RBI shifts gear on NBFC liquidity concerns\, says financing condtions in best shape since IL&FS implosion
Kolkata: Non-banking finance companies' access to finances is probably in best shape since the implosion of IL&FS while borrowing cost has also come down, Reserve Bank of India said.
This is significant shift from RBI’s financial stability report released in July which flagged continued liquidity concerns for NBFCs.
“Market financing conditions for NBFCs, which had become challenging, have largely stabilised in the wake of targeted policy measures,” RBI Governor Shaktikanta Das said Thursday.
He said that even as non-food bank credit has slowed to 5.8% year-on-year as on July 8, compared with 12.2% rise in the same period previous fiscal, bank loans to NBFCs grew 25.7% in June. Loans to services rose at 10.7% and housing at 12.5% in the same period.
For AA+ rated three-year NBFC bonds, spreads over similar tenor G-secs have narrowed to 139 basis points on July 31 from 360 basis points on March 26. Commercial papers of NBFCs have softened to 3.80% on July 31 while rates have fallen to 3.40% for non-NBFC borrowers.
Das attributed this trend to the “abundant liquidity” made available to the inter-bank system.
Before Thursday’s policy, RBI had announced liquidity measures aggregating to about Rs 9.57 lakh crore since February which is equivalent to about 4.7% of 2019-20 nominal GDP.

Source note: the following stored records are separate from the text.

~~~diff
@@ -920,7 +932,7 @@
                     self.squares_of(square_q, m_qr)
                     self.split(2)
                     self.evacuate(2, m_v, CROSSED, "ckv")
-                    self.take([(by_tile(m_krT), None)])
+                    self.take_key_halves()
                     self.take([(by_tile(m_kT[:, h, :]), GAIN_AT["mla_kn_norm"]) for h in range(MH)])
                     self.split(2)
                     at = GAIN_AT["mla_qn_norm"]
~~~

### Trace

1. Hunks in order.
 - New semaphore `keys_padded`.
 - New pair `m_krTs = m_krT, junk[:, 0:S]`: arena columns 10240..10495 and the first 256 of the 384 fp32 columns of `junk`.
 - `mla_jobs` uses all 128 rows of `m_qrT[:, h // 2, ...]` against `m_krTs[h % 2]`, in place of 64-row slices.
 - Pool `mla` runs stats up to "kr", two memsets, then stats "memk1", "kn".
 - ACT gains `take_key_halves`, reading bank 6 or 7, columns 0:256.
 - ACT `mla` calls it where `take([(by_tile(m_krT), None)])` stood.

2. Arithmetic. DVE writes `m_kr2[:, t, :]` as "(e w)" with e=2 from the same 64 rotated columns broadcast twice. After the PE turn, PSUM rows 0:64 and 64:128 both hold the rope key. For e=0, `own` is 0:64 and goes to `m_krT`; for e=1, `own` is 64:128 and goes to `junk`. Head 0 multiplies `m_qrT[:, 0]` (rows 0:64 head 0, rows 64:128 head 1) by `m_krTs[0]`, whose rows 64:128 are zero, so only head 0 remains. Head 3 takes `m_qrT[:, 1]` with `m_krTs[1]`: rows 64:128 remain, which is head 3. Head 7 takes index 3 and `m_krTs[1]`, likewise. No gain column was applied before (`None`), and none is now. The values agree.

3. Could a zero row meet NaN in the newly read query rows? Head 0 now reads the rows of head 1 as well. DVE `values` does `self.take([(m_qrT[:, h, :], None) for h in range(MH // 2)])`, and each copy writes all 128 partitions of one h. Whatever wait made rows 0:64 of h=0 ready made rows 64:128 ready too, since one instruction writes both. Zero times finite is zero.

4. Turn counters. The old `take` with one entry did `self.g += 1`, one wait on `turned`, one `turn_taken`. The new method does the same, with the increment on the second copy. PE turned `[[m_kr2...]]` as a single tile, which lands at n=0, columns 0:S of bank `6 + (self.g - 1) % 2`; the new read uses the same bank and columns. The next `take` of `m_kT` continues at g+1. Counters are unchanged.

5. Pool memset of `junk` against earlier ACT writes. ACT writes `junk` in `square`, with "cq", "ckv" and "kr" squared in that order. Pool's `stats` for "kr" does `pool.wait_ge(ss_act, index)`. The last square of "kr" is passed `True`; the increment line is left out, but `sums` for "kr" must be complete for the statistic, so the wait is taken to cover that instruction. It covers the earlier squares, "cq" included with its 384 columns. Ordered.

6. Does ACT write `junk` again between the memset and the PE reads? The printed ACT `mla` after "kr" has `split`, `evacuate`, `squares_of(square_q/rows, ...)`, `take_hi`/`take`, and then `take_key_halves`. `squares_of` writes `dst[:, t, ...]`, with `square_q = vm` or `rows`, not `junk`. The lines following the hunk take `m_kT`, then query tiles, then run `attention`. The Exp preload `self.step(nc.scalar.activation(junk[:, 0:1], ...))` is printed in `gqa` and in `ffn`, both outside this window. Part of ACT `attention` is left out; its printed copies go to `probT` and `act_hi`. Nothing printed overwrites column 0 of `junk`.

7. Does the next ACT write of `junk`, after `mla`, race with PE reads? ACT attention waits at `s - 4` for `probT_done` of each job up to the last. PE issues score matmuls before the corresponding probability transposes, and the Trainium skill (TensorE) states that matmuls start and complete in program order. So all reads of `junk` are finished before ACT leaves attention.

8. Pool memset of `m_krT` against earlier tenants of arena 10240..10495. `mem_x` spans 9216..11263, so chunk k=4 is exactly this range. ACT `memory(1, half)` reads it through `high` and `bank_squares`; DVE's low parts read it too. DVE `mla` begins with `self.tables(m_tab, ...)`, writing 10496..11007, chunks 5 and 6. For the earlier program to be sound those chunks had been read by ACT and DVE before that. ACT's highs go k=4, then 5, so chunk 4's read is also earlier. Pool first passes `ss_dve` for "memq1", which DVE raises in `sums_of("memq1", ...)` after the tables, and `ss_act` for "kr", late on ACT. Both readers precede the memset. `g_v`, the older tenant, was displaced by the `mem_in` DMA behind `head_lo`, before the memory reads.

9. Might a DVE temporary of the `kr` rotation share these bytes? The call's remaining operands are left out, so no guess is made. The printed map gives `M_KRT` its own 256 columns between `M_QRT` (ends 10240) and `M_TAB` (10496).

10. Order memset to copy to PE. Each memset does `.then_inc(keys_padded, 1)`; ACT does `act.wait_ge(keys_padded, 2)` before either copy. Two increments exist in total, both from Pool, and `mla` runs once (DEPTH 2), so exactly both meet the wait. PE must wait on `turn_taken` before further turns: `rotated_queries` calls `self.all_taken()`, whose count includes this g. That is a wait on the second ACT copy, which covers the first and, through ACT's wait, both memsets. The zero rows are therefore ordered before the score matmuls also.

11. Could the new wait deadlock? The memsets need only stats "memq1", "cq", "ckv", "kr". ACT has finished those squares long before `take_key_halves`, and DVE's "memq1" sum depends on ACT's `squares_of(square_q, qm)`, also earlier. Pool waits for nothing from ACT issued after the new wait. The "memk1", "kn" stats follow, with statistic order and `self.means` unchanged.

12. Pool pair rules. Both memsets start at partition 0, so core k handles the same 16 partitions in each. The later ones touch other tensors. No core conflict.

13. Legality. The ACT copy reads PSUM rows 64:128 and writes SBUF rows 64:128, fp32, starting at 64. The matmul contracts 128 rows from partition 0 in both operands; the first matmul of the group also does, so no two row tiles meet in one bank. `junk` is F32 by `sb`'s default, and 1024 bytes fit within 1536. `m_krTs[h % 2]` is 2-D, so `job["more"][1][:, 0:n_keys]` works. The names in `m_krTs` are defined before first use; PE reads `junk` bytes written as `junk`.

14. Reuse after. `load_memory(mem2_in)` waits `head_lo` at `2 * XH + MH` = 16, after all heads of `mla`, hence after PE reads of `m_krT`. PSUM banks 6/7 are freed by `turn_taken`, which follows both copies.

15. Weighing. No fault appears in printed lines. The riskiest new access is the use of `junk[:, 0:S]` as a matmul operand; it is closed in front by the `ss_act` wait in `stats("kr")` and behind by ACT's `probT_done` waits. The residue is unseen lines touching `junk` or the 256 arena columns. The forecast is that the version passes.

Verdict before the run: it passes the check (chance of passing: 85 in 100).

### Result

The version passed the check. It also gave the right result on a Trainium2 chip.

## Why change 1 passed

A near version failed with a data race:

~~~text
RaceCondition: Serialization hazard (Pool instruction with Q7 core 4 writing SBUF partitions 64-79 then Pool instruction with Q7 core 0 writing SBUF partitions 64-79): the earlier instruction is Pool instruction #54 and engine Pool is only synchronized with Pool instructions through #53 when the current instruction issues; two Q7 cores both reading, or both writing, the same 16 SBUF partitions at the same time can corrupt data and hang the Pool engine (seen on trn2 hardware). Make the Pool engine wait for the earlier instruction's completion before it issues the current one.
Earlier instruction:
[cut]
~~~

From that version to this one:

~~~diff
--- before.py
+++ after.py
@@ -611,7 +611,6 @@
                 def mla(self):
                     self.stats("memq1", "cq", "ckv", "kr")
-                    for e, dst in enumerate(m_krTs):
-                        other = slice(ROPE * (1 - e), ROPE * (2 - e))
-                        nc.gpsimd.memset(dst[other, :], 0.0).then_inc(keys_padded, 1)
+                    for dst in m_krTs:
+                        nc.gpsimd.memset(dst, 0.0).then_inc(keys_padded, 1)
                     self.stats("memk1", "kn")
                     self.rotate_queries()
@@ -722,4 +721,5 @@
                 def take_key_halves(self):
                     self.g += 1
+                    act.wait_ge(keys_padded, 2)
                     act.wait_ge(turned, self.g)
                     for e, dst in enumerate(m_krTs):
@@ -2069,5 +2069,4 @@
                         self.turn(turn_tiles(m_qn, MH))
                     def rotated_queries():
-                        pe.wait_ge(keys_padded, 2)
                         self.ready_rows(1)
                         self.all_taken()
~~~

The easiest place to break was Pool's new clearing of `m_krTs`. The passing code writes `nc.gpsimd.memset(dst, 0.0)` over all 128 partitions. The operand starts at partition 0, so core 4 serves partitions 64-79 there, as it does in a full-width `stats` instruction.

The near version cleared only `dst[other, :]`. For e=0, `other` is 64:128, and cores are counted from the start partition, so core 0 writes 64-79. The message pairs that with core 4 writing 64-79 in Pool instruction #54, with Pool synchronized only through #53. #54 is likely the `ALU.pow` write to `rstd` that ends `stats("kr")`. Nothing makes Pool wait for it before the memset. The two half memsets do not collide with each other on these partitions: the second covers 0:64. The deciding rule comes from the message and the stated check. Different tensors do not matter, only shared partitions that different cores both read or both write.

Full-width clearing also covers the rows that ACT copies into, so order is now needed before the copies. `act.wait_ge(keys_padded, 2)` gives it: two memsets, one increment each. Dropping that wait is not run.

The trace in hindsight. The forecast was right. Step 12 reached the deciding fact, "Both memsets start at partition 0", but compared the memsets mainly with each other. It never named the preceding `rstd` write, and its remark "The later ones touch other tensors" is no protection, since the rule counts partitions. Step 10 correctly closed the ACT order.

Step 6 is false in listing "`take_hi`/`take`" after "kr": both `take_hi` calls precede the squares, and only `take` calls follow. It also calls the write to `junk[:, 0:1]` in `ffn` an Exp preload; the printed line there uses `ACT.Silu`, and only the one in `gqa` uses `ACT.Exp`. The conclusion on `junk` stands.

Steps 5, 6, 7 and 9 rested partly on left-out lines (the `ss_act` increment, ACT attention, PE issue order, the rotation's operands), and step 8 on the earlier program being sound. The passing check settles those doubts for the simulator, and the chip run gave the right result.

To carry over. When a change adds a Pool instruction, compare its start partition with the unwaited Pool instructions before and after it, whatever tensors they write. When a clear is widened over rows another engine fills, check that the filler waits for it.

“Abundant liquidity has supported other segments of financial markets too. In particular, MFs have stabilised since the Franklin Templeton episode. Assets under management of Debt MFs, which fell to Rs 12.20 lakh crore as on April 29, recovered and improved to Rs 13.89 lakh crore as on July 31,” the governor said.

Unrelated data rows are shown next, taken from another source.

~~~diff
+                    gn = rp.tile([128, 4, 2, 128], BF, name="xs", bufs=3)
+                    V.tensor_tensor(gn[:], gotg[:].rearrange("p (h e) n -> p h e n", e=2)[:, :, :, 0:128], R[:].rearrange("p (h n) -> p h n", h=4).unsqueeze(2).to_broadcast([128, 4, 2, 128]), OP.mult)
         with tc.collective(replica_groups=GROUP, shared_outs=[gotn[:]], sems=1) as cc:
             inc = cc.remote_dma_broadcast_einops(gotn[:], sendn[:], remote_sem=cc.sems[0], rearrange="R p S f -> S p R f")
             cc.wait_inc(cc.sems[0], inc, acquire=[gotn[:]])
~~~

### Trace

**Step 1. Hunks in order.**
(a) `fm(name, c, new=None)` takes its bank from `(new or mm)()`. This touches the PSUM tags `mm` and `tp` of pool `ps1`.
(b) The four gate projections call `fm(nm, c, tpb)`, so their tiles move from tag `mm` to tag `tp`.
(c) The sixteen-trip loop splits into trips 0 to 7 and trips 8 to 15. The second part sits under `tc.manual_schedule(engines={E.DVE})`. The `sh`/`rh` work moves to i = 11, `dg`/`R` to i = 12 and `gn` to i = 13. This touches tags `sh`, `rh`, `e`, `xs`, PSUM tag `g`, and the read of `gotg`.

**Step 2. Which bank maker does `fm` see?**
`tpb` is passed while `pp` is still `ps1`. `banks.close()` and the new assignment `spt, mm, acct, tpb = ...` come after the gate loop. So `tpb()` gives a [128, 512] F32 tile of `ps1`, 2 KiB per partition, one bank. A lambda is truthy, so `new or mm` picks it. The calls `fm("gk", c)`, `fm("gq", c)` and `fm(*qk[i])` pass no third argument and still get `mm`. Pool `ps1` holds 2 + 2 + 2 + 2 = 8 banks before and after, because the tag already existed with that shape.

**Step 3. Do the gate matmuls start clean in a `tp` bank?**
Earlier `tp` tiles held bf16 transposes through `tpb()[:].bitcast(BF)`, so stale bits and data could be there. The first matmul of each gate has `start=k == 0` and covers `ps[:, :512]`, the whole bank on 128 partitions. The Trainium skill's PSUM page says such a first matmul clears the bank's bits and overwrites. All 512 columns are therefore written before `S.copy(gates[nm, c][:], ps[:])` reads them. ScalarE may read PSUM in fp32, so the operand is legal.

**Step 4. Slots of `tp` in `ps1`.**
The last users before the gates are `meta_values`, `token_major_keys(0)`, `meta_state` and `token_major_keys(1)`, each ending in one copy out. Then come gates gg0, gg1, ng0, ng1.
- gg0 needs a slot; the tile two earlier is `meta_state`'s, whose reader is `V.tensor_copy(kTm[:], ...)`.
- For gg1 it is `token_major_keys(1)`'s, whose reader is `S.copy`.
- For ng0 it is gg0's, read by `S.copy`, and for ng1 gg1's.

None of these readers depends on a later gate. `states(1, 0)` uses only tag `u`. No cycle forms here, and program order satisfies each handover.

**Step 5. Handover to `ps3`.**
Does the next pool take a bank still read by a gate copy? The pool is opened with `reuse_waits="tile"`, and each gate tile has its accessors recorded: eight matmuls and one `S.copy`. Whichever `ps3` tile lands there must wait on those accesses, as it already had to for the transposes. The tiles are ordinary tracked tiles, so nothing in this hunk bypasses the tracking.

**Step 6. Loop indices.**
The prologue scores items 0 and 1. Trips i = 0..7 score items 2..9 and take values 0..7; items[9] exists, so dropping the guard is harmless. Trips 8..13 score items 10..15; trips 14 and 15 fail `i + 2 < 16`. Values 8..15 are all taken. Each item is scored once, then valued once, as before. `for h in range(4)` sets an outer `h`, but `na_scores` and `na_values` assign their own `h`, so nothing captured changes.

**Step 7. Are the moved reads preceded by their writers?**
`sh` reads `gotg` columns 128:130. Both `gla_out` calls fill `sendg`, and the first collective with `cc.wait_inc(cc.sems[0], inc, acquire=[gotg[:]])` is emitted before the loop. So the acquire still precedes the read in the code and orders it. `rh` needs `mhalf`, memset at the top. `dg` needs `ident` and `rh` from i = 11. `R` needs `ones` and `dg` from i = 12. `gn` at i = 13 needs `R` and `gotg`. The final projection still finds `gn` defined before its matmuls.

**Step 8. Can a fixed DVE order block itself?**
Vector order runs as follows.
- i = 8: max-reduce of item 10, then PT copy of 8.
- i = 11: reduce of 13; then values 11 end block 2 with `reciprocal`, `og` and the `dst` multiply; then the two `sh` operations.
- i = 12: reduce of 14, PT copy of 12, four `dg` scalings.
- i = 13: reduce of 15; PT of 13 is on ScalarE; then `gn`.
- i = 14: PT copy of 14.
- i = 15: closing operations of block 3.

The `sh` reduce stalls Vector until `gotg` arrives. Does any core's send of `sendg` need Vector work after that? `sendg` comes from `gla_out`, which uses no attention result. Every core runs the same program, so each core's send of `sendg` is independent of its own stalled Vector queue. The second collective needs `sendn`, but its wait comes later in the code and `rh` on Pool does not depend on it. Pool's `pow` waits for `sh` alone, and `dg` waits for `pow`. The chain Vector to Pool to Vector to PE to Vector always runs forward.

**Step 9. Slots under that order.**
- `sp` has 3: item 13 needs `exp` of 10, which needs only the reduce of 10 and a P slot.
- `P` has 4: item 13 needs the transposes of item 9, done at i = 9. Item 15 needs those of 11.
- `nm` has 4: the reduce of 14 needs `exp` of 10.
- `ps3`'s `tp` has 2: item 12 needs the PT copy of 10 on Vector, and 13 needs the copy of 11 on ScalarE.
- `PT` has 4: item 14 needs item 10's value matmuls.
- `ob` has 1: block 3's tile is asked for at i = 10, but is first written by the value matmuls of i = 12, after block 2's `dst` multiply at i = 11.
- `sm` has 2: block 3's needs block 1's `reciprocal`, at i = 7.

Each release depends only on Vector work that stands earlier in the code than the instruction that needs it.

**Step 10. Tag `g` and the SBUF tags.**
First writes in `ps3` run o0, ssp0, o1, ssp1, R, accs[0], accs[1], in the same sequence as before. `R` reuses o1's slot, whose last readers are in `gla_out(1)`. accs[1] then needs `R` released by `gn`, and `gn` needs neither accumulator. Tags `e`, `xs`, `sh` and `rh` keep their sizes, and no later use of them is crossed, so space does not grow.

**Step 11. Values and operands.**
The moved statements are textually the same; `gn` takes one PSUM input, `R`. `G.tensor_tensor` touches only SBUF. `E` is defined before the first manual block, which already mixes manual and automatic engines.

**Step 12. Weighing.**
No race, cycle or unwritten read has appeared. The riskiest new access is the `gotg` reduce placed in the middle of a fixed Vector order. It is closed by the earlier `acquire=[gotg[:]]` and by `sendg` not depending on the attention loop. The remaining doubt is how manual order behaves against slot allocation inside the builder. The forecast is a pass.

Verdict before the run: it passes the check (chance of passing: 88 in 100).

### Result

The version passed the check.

In the financial stability report, the financial regulator however had raised concerns over possible capital erosion of NBFCs given the enhanced systemic risks in the context of Covid-19 which put to the entire financial system to test.
The capital to risk weighted assets ratio (CRAR) of the NBFC sector has fallen to 19.6% at the end of March 2020 from 26.2% as of March 2015.
About 9,601 NBFCs are registered with the RBI of which 66 are allowed to raise deposit from public and 278 are systemically important. The NBFCs are known to have achieved the last mile connectivity in credit delivery, better than banks, even as their combined balance sheet size is about one fifth of that of scheduled commercial banks.